The Mariner East is being built by Sunoco Logistics. It’s had dozens of spills during construction, incurred millions of dollars in fines, and sparked protests from communities along its route. For StateImpact Pennsylvania’s Energy Explained podcast, Reid Frazier spoke with StateImpact reporters Susan Phillips and Jon Hurdle to help understand why this pipeline has been so controversial. Here’s some of that conversation:
Jon Hurdle: The drilling problems started pretty much as soon as they started constructing the pipeline in February of 2017. The main problem that the project has had is dozens and dozens of spills of what’s called drilling mud, which is a clay-based lubricant that the company uses. The Department of Environmental Protection (DEP) started to enforce these problems with drilling mud spills, and they started issuing notices of violation for these incidents, some of which spilled thousands of gallons of drilling mud into wetlands and waterways and private properties.
Reid Frazier: Drilling mud is non-toxic, so why would this be a problem for the environment?
Susan Phillips: Yeah, drilling mud is a bentonite clay. If it spills into a stream or a wetland, it sort of smothers a lot of the tiny aquatic life, those little bugs that fish feed on. And so it has an impact throughout the food chain of a stream or a wetland.
RF: What has the DEP done as a result of all these spills into the waters of the Commonwealth? I mean, their mandate is to protect these streams.
JH: One of the three shutdowns that Mariner East has experienced since it’s been under construction was in January 2018, and that lasted for about a month. And when it was lifted, the DEP fined Sonoco. So DEP said that it would take a very rigorous approach to Sonoco’s repeated violations and it has done so.

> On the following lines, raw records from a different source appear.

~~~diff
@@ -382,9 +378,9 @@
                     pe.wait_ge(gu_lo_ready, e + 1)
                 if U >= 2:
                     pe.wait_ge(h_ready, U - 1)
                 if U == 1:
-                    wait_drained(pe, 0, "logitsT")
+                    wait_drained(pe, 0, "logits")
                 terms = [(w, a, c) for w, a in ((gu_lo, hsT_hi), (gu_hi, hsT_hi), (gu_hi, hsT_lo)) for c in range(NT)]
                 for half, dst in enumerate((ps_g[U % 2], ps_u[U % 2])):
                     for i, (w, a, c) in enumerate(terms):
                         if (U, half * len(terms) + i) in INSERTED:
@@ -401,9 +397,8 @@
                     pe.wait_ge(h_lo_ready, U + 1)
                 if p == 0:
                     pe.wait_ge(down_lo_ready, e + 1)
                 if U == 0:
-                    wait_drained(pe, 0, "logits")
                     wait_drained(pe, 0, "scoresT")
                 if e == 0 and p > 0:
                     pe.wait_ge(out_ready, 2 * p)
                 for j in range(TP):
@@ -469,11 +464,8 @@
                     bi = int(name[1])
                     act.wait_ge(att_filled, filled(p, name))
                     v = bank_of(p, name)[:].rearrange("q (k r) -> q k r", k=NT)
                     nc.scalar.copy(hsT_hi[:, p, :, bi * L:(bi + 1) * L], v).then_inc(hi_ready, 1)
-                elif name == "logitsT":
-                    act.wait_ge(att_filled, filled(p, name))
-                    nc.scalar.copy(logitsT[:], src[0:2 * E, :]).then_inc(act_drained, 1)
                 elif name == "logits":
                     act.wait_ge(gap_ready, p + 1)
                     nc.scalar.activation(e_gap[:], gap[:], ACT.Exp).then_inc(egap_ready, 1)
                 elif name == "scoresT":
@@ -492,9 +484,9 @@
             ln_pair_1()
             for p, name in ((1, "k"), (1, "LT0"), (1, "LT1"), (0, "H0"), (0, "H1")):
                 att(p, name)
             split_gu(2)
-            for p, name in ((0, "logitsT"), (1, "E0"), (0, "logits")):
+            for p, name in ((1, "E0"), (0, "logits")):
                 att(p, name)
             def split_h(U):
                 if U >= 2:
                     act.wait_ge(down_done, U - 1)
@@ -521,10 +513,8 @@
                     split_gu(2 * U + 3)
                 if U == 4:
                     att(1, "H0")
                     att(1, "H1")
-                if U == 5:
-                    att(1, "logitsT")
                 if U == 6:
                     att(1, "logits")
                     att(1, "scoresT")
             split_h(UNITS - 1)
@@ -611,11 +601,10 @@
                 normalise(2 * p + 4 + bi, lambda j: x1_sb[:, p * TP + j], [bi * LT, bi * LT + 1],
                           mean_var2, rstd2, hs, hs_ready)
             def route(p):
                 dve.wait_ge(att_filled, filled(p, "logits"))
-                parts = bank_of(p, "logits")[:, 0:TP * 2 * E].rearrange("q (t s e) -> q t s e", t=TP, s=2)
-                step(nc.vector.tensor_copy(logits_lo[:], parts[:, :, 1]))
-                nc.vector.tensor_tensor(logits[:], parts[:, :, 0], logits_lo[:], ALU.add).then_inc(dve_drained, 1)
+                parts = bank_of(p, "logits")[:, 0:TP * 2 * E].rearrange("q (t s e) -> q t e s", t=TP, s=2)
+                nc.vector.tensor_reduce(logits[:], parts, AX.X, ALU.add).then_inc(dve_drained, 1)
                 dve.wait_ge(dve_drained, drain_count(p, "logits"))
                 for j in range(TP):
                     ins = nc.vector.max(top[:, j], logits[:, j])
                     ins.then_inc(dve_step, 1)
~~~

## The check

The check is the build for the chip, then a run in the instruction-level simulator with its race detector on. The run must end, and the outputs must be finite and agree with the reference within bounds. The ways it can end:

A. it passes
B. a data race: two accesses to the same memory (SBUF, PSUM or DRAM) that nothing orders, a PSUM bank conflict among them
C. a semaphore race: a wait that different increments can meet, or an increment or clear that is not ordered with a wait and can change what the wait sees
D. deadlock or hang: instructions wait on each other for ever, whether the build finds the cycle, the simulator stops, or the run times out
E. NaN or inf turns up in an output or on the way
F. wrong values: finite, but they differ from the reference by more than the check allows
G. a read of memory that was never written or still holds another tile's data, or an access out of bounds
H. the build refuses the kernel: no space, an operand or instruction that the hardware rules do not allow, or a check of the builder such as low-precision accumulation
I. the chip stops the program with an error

RF: This has been very controversial in suburban Philadelphia where it’s being built. Why has there been so much resistance to this pipeline there?
JH: What I would say is that there’s a lot of awareness that the pipeline is going through a very densely populated area–the western suburbs of Philly. And critics of this project say that it’s outrageous that a pipeline carrying these highly explosive natural gas liquids should have been routed through such a densely populated area in the first place. That’s really what’s motivated a lot of people.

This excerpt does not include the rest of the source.